Open usagrada opened 1 year ago
Yeah so the Error
type is neither public nor very stable right now. But I get the use case. Implementing an ReceivedError
such as you proposed seems a bit redundant since tauri_sys::Error
will cover all these cases and be more flexible. I'll try to prioritise fixing up the error enum. Maybe you are also willing to improve the error messages, feel free to open a PR in that case!
Thank you for comment. Right, this implementation is redundant and I also think that covering all these cases in tauri_sys::Error
is better way. Fixing up the error enum is very helpful for me!

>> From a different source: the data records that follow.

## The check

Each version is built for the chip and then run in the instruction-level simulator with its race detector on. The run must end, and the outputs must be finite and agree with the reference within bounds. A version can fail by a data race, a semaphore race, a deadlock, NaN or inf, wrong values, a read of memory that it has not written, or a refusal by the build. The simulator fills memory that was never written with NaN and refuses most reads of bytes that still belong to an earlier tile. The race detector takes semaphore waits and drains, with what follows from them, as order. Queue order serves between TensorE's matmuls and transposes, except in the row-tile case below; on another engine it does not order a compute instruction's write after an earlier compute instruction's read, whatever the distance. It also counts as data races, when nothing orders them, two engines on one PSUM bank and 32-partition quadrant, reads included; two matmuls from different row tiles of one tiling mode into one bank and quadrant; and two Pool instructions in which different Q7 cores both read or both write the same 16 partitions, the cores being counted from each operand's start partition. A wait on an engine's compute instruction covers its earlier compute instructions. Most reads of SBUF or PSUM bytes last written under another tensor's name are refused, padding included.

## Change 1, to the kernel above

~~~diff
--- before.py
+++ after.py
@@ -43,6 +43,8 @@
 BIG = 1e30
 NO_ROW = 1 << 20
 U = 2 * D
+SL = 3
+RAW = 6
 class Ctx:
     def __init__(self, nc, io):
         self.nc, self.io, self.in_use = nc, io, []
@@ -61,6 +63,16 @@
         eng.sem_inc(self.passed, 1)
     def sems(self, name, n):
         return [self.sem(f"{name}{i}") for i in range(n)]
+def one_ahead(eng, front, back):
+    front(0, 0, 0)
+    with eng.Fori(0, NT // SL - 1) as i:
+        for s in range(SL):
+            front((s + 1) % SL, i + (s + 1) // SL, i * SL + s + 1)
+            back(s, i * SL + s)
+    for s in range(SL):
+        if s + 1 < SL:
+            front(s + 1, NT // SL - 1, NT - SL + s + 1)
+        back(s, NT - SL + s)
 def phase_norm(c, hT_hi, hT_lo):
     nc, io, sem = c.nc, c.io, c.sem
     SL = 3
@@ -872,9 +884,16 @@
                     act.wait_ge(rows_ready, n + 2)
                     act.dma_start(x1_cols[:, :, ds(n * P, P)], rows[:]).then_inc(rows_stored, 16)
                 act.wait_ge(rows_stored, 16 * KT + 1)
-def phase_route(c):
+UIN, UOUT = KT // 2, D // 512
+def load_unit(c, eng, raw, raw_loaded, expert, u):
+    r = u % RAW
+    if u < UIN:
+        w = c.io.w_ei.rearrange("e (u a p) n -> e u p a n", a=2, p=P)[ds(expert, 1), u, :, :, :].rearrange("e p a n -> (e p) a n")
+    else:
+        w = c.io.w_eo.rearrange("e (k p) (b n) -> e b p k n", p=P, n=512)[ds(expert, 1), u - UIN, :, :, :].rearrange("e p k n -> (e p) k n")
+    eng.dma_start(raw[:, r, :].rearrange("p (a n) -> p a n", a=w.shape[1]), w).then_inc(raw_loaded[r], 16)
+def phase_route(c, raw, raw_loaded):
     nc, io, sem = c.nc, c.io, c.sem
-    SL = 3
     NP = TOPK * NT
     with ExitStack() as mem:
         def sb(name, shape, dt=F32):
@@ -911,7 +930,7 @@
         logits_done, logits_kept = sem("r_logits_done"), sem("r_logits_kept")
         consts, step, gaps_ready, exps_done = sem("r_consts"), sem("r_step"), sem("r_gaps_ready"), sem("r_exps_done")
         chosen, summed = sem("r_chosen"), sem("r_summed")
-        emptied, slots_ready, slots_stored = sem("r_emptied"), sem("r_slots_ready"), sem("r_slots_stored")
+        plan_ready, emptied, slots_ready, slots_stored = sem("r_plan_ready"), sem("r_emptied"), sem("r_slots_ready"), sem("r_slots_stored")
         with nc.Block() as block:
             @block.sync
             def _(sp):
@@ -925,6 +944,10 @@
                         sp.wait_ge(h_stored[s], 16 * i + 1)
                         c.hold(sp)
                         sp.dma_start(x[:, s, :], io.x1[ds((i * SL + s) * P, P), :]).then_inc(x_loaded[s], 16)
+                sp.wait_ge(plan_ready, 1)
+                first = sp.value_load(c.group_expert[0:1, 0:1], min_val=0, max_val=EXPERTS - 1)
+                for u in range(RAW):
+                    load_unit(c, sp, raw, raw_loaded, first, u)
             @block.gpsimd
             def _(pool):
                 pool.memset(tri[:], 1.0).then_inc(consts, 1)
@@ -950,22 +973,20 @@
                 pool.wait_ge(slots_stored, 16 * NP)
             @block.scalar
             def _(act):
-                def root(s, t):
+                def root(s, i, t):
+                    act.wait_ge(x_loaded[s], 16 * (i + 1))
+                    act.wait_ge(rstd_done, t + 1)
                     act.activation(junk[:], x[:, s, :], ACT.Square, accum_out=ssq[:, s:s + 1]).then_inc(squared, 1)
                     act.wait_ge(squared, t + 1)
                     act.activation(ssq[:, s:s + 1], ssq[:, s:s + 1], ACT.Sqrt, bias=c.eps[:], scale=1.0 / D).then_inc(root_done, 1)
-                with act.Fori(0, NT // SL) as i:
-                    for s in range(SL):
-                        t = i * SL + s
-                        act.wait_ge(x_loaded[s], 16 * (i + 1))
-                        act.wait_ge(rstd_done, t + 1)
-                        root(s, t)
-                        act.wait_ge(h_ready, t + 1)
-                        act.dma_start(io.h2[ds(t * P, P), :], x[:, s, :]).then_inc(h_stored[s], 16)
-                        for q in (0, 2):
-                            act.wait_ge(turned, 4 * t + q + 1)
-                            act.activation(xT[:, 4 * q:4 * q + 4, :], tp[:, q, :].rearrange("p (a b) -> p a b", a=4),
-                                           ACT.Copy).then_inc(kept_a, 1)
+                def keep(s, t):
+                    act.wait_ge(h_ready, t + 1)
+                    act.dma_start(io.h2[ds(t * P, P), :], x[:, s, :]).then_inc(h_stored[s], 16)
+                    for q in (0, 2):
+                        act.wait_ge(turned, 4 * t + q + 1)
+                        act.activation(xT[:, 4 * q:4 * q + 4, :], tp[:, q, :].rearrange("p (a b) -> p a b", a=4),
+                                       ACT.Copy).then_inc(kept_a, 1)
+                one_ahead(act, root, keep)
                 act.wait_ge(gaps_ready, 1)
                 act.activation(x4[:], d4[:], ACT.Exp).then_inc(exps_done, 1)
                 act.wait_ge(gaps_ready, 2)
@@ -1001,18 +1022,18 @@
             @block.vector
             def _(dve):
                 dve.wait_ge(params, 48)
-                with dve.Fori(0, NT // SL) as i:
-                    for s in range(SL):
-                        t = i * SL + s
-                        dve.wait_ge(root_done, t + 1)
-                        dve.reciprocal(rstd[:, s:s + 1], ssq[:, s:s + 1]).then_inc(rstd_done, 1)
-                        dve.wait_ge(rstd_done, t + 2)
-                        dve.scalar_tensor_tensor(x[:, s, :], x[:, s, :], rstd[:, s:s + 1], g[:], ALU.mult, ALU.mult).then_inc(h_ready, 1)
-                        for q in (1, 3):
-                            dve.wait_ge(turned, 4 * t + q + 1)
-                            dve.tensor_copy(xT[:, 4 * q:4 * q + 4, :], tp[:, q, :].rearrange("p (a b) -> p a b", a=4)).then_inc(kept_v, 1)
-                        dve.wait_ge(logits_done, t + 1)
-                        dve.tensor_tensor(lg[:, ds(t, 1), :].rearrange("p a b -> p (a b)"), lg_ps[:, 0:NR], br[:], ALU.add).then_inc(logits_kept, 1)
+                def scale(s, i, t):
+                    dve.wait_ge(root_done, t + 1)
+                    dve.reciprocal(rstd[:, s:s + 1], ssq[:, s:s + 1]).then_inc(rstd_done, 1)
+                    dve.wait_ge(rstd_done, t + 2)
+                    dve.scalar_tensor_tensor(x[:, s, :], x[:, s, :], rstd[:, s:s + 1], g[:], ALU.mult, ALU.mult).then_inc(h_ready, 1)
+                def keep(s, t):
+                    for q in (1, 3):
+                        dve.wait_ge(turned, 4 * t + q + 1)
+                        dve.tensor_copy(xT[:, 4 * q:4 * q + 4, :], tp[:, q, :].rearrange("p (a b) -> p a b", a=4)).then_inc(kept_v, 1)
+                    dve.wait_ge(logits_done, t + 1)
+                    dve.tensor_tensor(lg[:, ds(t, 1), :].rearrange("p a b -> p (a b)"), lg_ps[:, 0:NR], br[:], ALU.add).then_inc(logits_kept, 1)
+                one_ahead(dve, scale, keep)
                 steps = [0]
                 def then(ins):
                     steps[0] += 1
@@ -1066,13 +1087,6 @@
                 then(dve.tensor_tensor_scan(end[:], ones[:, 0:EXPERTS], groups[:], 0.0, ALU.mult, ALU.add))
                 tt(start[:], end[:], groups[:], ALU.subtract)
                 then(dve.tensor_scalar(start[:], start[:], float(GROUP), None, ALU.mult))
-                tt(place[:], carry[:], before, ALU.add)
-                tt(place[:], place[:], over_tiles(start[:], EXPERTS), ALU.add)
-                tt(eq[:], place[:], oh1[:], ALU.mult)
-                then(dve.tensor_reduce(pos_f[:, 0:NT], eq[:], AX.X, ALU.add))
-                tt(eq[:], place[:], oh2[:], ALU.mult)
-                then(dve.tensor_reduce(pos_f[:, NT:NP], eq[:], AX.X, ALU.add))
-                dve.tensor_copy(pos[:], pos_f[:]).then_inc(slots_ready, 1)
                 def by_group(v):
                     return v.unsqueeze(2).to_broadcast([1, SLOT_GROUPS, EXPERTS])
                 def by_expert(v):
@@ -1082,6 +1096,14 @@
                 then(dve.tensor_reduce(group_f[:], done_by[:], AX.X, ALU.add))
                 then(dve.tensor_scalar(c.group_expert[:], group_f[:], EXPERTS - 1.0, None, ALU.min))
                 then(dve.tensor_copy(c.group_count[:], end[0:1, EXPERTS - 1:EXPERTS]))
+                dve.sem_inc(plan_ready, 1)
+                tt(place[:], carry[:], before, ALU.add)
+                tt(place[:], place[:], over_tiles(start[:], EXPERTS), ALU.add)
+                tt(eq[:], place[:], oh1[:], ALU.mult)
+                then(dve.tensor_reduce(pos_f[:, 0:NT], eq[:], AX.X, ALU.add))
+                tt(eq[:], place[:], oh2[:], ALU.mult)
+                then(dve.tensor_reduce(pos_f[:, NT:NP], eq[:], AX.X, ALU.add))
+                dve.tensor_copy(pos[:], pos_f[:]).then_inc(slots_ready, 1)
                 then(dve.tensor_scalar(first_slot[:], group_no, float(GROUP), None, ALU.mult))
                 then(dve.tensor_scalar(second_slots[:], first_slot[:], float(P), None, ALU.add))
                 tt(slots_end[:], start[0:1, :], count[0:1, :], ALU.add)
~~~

The error type in simple example is String, but when that is custom type like struct, I feared that changing tauri_sys::Error
would have a widespread effect because many files uses this type.
When some good implementation, I will comment in this thread and will open PR.
Wait a second, maybe I was misunderstanding. Your feature request is basically being able to have structured errors on the Core side that can be interpreted as structured errors on the client too?
So like this: Core:
#[derive(Serialize)]
struct Error {
code: u32,
message: String
}
#[tauri::command]
fn cmd() -> Result<(), Error> {
todo!();
}
Client:
#[derive(Deserialize)]
struct Error {
code: u32,
message: String
}
let res = invoke::<(), Error>("cmd").await?;
Yes! Sorry that my example is bad for understanding. Your example represents my thoughts correctly. I want to handle not only String type but also custom type error in client side.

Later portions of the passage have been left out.